In my team, we currently use a single docker image for cross-building a SW library, where we add several cross build toolchains in one docker image (/opt/...). The Dockerfile and the toolchains are all in one git repository (toolchain archives via git-lfs).
The Dockerfile is convenient to have a comprehensive formal description of the build environment, which can be used on different machines.
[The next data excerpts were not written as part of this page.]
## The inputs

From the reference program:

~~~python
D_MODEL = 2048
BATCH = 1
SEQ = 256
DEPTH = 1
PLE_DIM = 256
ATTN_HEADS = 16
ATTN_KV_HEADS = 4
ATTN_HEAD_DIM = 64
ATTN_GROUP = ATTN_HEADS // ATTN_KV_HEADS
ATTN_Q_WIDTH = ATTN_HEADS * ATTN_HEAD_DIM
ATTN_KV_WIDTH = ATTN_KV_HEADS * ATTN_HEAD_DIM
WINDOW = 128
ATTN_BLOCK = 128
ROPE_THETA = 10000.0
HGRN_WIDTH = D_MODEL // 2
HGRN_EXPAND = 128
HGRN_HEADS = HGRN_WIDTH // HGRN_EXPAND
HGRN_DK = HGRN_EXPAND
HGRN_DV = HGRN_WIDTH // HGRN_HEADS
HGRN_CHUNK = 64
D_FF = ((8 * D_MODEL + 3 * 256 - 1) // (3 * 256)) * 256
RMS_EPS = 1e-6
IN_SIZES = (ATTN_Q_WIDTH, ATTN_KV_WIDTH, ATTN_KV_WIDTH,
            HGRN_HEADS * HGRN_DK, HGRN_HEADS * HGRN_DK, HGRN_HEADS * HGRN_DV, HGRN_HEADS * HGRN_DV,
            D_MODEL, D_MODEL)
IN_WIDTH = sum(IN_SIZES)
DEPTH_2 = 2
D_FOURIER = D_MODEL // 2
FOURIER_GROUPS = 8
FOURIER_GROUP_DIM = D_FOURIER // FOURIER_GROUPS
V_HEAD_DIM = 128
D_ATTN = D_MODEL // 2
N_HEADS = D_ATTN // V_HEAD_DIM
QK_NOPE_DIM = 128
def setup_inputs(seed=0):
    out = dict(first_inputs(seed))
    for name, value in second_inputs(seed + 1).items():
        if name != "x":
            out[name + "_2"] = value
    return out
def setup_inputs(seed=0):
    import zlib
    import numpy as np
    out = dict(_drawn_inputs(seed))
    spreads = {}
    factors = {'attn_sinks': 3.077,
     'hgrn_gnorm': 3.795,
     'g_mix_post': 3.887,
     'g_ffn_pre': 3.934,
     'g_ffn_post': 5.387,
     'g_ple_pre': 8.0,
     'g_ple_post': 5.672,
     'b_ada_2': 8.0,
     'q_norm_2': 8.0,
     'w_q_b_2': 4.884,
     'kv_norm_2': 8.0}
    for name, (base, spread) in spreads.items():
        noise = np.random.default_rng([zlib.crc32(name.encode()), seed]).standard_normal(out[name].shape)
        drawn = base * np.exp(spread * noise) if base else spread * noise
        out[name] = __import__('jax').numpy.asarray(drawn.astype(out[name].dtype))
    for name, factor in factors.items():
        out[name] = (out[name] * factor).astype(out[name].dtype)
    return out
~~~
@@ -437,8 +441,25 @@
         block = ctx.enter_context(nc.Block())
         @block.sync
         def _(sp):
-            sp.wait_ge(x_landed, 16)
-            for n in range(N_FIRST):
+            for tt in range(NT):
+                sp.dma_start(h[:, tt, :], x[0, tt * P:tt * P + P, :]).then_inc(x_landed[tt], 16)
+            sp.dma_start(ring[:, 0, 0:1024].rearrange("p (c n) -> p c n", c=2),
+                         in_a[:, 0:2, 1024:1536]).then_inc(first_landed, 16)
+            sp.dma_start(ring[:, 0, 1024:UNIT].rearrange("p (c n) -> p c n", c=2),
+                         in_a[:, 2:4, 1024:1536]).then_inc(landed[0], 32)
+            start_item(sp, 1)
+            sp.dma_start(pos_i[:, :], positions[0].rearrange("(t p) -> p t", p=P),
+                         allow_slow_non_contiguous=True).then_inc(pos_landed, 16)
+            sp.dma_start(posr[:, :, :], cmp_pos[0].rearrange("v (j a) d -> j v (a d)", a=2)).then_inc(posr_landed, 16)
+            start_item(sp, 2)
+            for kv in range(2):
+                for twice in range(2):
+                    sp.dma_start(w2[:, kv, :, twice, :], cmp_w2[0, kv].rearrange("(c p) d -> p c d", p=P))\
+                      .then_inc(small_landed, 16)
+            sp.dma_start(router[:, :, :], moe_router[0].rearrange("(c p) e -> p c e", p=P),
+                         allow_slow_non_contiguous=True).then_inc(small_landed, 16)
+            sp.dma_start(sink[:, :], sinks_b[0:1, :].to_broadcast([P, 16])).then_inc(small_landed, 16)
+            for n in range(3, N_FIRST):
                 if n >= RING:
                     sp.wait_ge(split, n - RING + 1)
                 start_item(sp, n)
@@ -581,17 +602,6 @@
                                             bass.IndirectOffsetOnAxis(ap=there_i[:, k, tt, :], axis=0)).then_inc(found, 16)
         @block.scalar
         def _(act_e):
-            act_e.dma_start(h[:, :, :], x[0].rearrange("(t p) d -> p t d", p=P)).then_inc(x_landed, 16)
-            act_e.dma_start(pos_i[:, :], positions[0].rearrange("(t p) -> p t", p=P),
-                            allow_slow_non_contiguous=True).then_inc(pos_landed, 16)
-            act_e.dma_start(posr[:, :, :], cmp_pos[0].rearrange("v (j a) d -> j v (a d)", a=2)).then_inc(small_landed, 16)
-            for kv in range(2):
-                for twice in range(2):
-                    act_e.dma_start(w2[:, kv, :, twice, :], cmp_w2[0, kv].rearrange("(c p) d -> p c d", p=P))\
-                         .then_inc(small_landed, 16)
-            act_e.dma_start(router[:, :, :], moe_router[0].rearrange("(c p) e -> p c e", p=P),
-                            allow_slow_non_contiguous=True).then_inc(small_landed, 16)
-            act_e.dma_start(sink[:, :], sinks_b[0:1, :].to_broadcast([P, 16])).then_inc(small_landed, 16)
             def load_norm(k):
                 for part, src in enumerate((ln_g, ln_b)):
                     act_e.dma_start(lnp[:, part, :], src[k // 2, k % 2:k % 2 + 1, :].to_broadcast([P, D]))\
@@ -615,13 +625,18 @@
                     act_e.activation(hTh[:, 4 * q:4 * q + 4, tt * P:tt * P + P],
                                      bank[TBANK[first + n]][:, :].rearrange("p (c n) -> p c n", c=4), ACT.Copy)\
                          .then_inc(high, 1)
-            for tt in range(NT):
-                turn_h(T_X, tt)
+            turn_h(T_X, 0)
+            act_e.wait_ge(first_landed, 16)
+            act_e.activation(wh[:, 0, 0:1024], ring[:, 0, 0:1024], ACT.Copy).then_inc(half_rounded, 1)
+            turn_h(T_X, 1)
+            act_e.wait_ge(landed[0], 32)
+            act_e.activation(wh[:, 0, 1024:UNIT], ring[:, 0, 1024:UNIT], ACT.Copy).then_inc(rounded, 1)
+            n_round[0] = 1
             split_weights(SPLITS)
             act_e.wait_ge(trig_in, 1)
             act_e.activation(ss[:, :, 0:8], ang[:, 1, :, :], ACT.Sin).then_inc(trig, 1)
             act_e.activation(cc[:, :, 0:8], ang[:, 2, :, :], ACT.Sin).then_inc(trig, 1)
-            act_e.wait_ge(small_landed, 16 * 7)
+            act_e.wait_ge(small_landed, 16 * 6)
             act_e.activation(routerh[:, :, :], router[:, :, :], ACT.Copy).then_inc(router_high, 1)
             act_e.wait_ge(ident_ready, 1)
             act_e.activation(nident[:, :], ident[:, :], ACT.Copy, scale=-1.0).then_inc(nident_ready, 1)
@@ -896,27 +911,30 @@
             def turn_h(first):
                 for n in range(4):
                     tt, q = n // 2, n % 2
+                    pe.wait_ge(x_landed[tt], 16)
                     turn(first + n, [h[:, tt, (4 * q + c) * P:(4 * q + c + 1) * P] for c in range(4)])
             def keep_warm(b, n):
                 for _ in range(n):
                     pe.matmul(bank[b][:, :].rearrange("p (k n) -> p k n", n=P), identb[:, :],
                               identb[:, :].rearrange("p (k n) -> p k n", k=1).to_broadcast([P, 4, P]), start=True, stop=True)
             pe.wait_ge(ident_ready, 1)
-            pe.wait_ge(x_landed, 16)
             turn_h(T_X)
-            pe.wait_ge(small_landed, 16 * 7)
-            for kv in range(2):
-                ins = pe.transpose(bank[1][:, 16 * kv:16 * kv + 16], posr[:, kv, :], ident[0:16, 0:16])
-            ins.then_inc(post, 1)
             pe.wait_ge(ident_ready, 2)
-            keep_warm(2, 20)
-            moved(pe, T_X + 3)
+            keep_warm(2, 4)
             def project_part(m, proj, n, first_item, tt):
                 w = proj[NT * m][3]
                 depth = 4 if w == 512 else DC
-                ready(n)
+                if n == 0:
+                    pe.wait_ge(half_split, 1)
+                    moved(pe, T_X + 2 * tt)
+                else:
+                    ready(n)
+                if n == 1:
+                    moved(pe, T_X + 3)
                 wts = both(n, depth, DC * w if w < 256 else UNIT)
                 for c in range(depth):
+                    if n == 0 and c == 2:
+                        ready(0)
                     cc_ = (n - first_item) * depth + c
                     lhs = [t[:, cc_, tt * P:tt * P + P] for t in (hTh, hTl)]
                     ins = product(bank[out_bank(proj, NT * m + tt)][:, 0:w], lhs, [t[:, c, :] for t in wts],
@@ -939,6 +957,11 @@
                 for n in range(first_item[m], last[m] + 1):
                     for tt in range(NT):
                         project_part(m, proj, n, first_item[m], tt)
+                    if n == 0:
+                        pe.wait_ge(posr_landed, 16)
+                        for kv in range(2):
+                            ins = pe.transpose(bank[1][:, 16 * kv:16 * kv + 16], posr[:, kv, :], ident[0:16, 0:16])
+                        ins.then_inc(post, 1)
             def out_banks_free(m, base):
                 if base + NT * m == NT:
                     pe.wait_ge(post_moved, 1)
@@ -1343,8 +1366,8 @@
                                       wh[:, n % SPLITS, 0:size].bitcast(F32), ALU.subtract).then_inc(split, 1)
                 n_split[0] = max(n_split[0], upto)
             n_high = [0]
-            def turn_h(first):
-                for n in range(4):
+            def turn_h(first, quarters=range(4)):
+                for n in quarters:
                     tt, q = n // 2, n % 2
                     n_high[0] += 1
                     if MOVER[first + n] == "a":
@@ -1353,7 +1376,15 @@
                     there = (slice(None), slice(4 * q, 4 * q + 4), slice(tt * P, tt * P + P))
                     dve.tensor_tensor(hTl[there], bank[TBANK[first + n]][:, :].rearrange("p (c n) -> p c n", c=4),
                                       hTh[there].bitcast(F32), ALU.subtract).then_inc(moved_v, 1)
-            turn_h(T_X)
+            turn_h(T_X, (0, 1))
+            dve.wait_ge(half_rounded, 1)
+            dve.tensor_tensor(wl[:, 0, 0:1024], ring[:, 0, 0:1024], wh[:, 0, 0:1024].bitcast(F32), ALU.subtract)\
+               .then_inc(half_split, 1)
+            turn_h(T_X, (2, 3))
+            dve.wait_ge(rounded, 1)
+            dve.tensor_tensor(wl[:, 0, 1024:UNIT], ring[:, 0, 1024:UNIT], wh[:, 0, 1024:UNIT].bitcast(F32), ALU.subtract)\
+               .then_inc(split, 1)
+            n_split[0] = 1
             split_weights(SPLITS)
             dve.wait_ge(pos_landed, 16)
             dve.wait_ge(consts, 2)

Now we keep getting toolchains from customers, and sometimes new versions of those toolchains. Thus, our docker image is growing fast, and currently uses about 40GB. What's even worse is the time it takes to build a new docker image if we need to add/modify/remove a toolchain.
So I started doubting that we do things in a "good practice"-way.
Using a separate docker image for each toolchain would save time for building the huge single docker image each time. But it's even worse when it comes to space (because each docker image would contain the Linux subsystem with build tools etc).
I'd be happy about any hints how to do this in a better way.
Using a separate docker image for each toolchain would save time for building the huge single docker image each time. But it's even worse when it comes to space (because each docker image would contain the Linux subsystem with build tools etc).
This is mostly not true, due to a Docker feature called layers.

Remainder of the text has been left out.